(Given records)

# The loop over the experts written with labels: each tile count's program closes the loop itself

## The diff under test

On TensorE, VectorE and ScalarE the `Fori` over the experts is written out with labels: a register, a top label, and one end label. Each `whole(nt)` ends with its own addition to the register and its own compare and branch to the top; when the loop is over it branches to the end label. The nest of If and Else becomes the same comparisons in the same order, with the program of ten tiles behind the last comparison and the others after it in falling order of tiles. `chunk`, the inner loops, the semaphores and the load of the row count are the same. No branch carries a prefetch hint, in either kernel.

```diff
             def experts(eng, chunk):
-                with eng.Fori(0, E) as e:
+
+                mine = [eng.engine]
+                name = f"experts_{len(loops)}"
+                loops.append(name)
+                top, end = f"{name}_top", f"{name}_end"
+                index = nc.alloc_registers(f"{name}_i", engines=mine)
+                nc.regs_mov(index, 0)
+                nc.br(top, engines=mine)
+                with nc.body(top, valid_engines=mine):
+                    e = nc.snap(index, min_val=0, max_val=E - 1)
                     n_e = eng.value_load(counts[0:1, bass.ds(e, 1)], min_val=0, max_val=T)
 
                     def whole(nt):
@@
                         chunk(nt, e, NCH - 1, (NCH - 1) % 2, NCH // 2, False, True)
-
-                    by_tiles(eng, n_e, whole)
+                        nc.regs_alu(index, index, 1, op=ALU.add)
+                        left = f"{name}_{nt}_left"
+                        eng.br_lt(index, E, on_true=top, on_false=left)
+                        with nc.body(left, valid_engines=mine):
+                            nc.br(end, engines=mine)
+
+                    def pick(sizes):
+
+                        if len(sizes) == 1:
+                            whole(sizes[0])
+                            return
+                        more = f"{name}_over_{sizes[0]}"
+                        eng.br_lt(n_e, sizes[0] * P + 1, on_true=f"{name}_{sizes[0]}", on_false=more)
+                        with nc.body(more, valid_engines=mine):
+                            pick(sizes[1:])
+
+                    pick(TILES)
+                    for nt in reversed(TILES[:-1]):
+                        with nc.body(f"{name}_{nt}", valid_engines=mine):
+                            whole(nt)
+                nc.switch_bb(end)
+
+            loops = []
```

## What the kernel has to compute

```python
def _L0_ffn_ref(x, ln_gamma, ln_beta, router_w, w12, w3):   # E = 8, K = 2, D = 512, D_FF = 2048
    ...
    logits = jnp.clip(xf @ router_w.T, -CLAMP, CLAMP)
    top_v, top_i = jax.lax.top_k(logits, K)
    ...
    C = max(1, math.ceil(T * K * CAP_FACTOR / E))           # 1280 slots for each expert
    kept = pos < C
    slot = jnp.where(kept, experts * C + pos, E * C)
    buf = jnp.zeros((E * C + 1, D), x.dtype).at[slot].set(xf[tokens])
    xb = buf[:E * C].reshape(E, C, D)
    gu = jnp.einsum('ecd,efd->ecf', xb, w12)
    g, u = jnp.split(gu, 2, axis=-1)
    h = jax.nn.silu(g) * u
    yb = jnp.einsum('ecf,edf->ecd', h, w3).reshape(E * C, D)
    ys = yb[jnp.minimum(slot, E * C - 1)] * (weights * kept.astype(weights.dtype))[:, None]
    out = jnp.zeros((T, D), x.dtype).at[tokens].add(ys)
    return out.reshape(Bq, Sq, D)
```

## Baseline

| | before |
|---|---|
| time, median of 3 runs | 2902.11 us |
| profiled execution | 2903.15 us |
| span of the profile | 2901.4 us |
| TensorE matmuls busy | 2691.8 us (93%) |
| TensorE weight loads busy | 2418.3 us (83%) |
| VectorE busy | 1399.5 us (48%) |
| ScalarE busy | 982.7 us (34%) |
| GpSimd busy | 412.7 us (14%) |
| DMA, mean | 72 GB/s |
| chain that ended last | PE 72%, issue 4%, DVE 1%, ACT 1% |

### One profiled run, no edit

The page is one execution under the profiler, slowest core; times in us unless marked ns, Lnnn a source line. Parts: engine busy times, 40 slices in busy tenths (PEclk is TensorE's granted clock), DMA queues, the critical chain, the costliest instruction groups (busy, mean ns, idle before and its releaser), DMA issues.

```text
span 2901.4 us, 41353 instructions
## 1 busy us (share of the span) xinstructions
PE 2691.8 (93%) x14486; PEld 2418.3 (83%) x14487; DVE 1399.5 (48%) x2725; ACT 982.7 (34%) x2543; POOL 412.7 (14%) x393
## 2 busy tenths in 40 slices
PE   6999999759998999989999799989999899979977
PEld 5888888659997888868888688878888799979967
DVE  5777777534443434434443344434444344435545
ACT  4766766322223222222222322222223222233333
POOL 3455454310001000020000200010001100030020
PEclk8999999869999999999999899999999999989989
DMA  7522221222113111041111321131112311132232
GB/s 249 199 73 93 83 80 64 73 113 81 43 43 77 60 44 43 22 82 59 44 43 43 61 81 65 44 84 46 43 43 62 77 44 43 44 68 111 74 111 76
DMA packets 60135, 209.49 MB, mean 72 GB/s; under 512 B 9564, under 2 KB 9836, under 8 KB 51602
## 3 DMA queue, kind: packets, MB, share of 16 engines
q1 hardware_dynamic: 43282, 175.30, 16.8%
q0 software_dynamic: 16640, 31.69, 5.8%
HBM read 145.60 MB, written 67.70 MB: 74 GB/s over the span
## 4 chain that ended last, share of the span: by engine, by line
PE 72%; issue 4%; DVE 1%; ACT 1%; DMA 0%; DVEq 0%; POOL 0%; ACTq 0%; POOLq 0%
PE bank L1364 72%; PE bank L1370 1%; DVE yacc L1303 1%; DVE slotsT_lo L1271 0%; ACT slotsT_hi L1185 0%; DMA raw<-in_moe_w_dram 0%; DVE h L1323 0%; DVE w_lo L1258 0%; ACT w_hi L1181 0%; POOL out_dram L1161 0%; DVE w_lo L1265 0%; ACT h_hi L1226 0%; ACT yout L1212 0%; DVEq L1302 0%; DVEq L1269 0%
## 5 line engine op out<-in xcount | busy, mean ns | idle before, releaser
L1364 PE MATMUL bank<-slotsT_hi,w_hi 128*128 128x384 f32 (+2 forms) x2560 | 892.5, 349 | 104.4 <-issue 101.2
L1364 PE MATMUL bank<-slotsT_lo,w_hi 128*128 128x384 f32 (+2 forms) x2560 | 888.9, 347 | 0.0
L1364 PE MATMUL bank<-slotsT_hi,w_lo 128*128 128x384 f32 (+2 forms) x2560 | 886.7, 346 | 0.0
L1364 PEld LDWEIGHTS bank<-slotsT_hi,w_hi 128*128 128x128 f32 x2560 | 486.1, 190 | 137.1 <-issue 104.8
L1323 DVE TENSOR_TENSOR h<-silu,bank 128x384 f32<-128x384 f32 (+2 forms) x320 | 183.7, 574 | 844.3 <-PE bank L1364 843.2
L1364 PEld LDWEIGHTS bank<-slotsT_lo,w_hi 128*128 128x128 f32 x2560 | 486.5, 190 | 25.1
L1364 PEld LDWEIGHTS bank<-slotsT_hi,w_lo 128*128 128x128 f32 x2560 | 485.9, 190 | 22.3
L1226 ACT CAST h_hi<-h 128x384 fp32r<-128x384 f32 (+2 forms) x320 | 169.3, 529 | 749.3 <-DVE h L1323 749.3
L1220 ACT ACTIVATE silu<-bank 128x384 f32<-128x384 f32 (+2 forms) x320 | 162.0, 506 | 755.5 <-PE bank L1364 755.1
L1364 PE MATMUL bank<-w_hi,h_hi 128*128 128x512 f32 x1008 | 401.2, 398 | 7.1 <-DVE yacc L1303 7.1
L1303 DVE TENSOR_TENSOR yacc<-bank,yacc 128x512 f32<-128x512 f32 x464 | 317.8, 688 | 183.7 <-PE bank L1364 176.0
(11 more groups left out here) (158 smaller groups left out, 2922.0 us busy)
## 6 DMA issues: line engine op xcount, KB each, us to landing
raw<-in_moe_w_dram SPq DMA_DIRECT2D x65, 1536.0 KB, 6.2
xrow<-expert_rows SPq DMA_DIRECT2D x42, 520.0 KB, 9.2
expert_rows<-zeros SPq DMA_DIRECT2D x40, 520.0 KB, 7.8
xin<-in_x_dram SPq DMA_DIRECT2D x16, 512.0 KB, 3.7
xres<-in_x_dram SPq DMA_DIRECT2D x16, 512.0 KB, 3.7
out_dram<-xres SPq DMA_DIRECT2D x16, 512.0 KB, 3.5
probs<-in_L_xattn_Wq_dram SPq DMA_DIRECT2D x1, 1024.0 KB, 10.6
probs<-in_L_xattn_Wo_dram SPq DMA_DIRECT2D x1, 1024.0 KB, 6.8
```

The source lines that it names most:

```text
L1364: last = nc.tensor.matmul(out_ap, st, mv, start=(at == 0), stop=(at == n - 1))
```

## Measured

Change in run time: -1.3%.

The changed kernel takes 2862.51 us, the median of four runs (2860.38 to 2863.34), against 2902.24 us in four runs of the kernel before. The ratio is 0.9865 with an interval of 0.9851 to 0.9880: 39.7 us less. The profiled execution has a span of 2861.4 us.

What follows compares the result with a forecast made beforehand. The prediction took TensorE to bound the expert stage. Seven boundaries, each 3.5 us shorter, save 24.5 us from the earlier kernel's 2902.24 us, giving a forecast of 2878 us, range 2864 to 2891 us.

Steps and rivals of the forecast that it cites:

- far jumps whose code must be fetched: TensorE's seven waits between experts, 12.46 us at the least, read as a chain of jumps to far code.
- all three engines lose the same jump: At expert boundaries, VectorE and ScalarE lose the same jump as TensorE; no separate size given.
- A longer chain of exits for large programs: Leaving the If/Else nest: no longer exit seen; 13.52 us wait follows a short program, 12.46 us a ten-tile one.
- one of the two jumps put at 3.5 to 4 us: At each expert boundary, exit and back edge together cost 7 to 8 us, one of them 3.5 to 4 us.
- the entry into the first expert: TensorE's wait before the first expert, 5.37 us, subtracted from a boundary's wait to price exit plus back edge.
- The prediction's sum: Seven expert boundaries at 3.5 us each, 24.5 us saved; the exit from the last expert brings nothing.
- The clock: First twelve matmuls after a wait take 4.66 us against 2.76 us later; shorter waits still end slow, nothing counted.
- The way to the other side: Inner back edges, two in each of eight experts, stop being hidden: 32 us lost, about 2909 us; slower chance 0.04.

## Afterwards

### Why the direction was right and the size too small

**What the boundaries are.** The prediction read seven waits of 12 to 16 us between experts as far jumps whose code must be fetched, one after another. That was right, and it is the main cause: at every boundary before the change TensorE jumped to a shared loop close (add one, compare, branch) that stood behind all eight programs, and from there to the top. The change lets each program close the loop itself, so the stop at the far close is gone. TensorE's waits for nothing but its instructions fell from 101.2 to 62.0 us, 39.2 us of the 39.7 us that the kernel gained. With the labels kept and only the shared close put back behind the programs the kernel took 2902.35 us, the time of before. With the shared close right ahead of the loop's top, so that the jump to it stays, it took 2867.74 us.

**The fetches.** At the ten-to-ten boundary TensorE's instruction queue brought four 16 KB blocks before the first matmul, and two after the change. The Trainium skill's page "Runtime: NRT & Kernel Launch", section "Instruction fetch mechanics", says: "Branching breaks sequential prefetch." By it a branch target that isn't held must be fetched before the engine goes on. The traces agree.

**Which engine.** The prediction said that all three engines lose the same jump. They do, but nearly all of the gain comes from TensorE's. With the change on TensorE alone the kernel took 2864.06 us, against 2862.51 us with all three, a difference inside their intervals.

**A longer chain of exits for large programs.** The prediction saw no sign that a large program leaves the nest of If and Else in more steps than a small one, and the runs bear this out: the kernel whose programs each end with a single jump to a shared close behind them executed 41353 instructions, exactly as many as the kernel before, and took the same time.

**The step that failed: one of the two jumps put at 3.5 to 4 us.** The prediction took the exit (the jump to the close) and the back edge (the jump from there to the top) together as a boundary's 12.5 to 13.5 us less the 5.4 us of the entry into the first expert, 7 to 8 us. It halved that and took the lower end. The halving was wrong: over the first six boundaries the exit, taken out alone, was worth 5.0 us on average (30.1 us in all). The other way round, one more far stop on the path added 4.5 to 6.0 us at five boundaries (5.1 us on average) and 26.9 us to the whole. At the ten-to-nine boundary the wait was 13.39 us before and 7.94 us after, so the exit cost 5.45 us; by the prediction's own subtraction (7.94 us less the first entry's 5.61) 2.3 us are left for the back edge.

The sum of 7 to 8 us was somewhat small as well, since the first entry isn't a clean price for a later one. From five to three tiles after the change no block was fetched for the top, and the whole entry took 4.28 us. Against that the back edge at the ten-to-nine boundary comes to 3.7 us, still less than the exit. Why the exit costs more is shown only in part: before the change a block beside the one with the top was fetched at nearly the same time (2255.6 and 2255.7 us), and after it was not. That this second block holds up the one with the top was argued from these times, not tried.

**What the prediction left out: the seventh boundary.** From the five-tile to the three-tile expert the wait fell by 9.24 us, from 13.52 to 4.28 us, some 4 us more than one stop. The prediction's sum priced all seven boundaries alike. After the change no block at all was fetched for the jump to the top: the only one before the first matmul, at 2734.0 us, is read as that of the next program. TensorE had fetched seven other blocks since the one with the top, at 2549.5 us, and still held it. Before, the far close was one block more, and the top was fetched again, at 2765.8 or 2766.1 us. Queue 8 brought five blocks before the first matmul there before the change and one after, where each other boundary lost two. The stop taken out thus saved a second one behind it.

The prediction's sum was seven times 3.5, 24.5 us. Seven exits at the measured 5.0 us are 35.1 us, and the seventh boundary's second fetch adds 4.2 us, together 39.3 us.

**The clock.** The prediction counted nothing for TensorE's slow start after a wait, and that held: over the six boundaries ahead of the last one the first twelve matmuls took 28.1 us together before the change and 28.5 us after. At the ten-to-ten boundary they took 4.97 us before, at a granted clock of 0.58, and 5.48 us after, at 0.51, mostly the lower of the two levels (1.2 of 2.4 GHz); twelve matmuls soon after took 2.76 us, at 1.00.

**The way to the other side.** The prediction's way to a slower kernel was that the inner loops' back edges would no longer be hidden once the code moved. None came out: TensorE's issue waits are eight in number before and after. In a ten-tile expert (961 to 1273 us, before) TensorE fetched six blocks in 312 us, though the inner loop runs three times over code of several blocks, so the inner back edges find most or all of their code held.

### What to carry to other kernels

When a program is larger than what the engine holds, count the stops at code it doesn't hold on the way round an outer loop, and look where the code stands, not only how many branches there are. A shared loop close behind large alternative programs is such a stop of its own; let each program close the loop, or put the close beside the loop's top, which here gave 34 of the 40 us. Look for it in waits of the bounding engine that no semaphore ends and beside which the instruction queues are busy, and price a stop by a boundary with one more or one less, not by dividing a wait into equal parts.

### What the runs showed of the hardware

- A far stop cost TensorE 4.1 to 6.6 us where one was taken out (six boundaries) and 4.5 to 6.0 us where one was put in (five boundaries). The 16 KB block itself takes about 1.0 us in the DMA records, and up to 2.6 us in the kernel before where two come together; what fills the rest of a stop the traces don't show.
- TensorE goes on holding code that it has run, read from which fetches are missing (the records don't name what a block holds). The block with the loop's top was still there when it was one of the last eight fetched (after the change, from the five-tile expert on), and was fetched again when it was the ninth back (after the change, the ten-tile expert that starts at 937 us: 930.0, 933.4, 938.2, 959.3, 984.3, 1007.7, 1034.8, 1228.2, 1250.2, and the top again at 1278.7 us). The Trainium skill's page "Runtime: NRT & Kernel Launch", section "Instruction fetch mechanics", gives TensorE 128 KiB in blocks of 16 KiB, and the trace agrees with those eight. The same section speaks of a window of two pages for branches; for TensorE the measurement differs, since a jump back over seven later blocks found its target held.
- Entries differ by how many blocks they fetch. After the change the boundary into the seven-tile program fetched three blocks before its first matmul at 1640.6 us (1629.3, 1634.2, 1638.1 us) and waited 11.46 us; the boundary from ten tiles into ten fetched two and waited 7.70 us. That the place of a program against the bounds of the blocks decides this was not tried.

(End Given records)

* _Brief_: Copy out each line of the data that holds the string "profiled".

* _Task answer_:
| profiled execution | 2903.15 us |
### One profiled run, no edit
The changed kernel takes 2862.51 us, the median of four runs (2860.38 to 2863.34), against 2902.24 us in four runs of the kernel before. The ratio is 0.9865 with an interval of 0.9851 to 0.9880: 39.7 us less. The profiled execution has a span of 2861.4 us.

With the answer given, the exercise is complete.